No component may be relied upon for binding outcomes if it lacks legal authority, assigned institutional mandate, governed record basis, evidence capability, and operable oversight and remedy.
Why does GovStack conflict with the Seven Layer Model for Digital Public Infrastructure?
GovStack promotes modular technical building blocks and accelerates delivery. The Seven Layer Model treats DPI as a national trust capability that exists only when legal authority assigns powers, institutions hold mandates, records carry recognised status, and oversight and remedy remain enforceable.

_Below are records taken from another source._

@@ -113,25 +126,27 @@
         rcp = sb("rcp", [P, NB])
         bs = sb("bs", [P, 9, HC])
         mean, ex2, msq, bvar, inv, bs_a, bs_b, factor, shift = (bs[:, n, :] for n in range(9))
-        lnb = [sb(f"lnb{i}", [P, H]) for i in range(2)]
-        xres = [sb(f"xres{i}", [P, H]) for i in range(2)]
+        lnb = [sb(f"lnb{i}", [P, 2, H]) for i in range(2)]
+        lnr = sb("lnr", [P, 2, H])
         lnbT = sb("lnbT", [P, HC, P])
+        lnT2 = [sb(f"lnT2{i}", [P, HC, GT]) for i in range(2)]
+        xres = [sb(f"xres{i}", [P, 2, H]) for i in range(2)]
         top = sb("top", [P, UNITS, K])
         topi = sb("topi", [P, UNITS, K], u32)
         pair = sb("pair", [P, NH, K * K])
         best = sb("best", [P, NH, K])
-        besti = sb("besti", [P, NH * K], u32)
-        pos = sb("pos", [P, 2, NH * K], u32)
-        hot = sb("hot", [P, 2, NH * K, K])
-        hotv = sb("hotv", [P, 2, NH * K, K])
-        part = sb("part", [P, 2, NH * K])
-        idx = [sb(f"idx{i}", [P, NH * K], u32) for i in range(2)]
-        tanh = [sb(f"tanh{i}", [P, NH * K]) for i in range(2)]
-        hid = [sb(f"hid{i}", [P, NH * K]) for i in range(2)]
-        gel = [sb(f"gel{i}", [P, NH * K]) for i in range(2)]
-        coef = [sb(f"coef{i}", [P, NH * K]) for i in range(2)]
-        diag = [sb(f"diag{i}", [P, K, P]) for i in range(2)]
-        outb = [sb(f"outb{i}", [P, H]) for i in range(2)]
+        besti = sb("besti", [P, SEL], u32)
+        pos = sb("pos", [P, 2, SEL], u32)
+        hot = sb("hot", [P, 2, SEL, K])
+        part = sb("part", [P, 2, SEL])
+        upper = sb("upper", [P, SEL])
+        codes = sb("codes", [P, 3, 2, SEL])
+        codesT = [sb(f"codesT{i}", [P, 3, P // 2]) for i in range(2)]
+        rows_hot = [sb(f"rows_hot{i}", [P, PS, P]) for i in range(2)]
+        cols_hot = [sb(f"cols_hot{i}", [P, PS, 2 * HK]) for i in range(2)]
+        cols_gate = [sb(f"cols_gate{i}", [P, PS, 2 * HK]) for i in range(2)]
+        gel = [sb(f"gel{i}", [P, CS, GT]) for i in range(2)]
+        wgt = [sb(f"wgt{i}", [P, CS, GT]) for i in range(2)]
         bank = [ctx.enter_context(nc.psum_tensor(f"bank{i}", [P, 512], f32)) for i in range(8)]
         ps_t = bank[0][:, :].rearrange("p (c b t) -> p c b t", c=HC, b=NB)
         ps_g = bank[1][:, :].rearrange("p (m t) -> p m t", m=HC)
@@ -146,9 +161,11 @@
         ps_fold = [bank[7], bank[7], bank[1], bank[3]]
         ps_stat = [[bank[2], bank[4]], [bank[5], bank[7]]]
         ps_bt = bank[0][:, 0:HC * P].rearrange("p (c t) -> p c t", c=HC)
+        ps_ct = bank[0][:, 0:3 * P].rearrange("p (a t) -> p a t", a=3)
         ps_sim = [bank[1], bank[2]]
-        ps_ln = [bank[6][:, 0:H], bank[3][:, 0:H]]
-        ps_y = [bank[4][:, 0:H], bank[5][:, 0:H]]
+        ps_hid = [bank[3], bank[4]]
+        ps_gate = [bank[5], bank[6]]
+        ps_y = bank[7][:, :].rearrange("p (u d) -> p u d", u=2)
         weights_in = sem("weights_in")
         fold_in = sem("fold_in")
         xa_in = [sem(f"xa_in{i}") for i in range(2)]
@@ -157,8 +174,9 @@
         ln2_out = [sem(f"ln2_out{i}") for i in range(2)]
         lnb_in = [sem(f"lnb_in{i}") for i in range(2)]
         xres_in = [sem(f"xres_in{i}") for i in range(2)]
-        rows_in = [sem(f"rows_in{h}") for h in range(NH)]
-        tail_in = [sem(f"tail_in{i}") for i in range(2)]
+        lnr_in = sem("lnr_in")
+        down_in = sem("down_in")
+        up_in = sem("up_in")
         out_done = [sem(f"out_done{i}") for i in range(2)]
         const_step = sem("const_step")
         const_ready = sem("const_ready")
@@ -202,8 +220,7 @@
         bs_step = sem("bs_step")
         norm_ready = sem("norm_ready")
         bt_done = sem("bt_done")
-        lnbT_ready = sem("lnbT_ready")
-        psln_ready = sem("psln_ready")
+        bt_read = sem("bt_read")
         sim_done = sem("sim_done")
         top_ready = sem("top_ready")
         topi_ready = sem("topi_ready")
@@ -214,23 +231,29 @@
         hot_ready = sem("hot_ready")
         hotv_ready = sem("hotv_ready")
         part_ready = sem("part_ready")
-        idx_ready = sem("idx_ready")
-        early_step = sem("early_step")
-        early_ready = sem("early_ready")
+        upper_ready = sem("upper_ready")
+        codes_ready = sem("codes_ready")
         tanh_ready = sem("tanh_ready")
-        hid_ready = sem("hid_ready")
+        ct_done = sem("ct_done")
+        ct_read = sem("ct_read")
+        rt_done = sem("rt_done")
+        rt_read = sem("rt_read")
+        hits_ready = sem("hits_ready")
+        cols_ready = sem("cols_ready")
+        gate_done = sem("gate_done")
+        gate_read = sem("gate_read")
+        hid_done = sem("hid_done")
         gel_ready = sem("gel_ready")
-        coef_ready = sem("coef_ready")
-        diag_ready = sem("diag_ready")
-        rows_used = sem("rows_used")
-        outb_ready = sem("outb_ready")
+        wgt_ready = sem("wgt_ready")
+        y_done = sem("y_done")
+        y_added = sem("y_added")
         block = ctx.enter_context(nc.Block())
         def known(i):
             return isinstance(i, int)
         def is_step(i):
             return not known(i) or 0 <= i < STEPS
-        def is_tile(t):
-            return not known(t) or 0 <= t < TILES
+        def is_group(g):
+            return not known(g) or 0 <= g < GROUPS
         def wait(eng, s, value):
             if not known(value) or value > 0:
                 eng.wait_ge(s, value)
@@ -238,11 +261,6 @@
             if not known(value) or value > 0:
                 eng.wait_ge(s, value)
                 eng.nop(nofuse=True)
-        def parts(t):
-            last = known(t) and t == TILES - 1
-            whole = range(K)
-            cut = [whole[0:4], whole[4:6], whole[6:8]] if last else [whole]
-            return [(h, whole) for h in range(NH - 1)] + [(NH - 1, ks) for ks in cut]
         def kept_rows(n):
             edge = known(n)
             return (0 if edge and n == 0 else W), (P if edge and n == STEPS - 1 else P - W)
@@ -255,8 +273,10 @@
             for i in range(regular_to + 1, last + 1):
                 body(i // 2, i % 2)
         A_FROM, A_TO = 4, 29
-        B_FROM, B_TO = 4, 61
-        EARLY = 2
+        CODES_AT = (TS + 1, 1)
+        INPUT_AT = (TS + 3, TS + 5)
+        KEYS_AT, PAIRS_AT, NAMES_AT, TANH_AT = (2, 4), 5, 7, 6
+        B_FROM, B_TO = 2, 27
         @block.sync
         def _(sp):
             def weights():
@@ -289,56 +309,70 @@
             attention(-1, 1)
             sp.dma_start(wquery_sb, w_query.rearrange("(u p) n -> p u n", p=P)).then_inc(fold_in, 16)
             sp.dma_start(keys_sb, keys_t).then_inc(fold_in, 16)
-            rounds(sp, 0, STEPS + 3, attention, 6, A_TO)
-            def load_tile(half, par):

The conflict appears when implementation outruns legal authority and custodianship. In that situation, governance becomes configuration, and code begins to function as if it creates legitimacy, even though public powers cannot arise from system design decisions.
Why is PAERA not helpful for enforceability?
GovStack Public Administration Ecosystem Reference Architecture (PAERA) can organise technology domains, but it does not establish legal authority, institutional mandate, record status, or enforceable oversight and remedy. Without that sequence, outcomes may be operational while remaining weakly grounded in lawful accountability.
Is the Seven Layer Model the same as the OSI networking model?
No. The Seven Layer Model for Digital Public Infrastructure is a governance and legality model. It sequences how public authority becomes a lawful, attributable, reviewable outcome, and it is used to allocate decision rights, evidence duties, accountability, and remedy across public systems. The OSI model is a communications reference model that describes how data moves across network interfaces and protocols.
If an implementation discussion is about protocols, encryption, session handling, or message transport, it is in the OSI domain. If the discussion is about authority, mandates, canonical records, issuance, accountability, contestation, and remedy, it is in the Seven Layer Model domain.
How is the Seven Layer Model paper licensed and how should it be referenced?
The Seven Layer Model for Digital Public Infrastructure is licensed under Creative Commons Attribution ShareAlike 4.0 International.(https://creativecommons.org/licenses/by-sa/4.0/)
This licence allows you to copy, share, and adapt the paper for any purpose, including commercial use, provided that you credit the author and publish derivative work under the same licence.
When the model informs policy, specifications, architecture, or training material, attribution supports traceability and keeps the framework coherent over time.
Recommended attribution
Based on the Seven Layer Model for Digital Public Infrastructure by Ott Sarv, licensed under CC BY SA 4.0.
Adapted from the Seven Layer Model for Digital Public Infrastructure by Ott Sarv, CC BY SA 4.0.
Who is the author of the Seven Layer Model for Digital Public Infrastructure?
Ott Sarv is the author of the Seven Layer Model for Digital Public Infrastructure. He is a Independent senior advisor and programme lead with more than 20 years of experience working across more than 40 countries, focused on designing and governing foundational public-sector digital building blocks such as registries, trust services and PKI, secure electronic signatures and organisational seals, high-assurance authentication and single sign-on, policy-controlled data exchange, and digital wallets and consent.